··· Record set ···
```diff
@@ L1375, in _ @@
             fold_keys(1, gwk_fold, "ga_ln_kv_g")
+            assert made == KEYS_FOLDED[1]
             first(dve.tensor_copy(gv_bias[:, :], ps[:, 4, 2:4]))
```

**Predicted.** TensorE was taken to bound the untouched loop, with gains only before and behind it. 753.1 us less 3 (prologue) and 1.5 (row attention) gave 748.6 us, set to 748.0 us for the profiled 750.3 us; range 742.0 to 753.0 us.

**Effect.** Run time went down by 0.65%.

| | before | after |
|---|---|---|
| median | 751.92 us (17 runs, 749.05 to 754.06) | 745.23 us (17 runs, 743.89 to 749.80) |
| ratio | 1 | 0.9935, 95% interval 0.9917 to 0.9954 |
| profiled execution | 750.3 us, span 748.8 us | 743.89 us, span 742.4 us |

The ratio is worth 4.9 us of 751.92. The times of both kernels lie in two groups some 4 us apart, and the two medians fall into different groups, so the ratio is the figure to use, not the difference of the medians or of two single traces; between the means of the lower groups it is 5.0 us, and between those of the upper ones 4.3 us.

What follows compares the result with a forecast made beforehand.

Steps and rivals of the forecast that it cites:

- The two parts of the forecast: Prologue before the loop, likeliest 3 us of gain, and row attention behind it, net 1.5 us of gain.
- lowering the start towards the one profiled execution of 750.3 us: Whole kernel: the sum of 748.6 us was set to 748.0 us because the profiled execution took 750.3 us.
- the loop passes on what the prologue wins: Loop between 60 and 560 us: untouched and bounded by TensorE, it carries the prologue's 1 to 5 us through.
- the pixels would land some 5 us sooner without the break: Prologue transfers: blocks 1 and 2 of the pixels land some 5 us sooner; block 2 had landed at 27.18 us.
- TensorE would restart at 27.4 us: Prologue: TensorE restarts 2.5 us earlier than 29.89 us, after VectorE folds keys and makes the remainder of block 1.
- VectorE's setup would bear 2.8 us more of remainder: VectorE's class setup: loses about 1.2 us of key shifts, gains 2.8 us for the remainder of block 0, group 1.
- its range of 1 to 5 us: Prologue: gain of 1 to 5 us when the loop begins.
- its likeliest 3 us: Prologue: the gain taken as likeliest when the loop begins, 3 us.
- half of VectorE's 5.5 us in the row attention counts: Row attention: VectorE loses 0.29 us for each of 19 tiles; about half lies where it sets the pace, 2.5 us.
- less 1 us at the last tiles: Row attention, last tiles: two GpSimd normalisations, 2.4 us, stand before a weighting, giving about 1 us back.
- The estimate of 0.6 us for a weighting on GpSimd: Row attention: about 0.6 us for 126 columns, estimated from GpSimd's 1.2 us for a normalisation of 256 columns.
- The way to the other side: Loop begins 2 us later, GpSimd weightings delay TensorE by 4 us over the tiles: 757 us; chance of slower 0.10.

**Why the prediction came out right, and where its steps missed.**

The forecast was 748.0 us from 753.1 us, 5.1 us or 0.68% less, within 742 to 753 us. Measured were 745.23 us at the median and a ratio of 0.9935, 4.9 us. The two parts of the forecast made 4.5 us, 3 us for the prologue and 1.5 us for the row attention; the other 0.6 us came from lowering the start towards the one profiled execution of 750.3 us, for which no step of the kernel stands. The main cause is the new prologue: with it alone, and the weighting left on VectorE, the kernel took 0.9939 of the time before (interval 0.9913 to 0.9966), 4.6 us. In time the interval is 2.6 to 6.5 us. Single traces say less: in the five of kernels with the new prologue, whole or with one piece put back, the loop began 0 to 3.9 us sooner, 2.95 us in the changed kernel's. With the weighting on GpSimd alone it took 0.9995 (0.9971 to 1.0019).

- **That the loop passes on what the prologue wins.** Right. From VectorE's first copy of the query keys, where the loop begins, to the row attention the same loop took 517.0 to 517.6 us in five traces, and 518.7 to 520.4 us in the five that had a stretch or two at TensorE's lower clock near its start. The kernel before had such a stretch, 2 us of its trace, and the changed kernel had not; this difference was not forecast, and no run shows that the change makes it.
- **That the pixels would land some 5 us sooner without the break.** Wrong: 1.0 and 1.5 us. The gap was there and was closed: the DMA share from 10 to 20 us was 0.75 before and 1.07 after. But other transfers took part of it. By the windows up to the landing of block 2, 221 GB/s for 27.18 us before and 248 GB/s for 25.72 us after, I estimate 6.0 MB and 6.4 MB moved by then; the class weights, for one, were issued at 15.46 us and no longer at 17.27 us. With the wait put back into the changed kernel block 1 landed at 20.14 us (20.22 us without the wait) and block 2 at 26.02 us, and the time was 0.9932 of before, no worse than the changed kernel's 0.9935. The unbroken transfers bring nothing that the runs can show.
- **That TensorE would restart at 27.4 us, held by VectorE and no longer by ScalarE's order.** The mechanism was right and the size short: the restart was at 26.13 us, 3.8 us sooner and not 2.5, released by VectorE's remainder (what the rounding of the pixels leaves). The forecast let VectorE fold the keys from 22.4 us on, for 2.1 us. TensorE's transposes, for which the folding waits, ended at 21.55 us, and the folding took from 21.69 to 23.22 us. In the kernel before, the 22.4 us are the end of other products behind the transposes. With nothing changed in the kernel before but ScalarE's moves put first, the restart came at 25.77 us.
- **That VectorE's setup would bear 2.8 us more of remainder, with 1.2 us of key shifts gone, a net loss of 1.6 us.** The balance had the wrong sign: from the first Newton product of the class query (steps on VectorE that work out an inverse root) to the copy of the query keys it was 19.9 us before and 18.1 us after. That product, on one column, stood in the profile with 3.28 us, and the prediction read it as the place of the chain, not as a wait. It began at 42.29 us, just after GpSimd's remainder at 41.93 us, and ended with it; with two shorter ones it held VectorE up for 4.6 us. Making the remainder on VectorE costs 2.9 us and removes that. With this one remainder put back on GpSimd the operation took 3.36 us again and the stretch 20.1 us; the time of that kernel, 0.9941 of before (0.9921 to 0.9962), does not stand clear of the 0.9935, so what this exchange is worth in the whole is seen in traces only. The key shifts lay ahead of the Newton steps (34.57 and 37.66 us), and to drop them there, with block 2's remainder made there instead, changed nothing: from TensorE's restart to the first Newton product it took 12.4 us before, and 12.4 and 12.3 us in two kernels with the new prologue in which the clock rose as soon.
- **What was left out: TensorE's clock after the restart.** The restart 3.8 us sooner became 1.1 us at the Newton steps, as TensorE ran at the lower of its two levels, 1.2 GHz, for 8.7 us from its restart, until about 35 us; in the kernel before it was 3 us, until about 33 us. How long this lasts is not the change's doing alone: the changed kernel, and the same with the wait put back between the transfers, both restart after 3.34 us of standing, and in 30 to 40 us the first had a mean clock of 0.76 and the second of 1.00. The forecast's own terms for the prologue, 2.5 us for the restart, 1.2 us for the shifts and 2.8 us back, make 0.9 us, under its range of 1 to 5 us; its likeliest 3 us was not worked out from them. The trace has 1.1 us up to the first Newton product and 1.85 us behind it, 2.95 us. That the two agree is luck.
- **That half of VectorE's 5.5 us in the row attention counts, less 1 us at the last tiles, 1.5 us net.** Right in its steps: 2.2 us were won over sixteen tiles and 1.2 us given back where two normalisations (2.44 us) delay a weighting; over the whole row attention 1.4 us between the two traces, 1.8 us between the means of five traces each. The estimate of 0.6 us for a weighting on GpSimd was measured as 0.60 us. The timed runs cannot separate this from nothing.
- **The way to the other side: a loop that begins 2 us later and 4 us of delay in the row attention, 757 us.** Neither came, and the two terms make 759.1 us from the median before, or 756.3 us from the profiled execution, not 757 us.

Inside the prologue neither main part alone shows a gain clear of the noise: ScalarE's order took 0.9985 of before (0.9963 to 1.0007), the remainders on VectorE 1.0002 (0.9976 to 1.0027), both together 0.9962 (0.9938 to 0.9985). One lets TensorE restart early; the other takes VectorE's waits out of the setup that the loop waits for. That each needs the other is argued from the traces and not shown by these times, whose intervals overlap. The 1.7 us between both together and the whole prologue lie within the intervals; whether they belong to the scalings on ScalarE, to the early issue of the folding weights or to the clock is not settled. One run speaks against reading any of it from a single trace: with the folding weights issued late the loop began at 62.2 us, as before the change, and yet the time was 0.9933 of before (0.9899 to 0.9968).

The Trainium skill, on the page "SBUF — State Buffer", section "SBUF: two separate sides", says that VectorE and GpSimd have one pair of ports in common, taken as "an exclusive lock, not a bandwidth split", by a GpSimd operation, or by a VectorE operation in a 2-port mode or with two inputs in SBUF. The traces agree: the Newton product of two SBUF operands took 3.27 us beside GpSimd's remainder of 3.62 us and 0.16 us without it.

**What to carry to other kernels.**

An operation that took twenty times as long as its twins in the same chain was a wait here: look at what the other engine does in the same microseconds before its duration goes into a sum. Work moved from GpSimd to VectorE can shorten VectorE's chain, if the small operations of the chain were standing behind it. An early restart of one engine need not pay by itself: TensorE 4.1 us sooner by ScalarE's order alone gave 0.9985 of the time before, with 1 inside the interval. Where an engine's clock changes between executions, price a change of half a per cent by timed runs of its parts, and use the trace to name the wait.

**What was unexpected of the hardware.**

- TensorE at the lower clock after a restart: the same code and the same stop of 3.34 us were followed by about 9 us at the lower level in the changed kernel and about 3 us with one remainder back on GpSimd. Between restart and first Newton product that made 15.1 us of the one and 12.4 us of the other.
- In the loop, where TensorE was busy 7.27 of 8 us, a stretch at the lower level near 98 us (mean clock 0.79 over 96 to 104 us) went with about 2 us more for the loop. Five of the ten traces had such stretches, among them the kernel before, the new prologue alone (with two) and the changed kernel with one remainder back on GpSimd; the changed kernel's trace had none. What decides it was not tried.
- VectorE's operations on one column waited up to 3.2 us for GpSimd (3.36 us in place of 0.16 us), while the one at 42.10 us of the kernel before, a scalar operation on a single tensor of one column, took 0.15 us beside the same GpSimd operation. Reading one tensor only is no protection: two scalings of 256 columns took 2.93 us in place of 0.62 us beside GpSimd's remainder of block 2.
···
Only a number is wanted: how many lines of the data above contain "loses"?

Response box:
2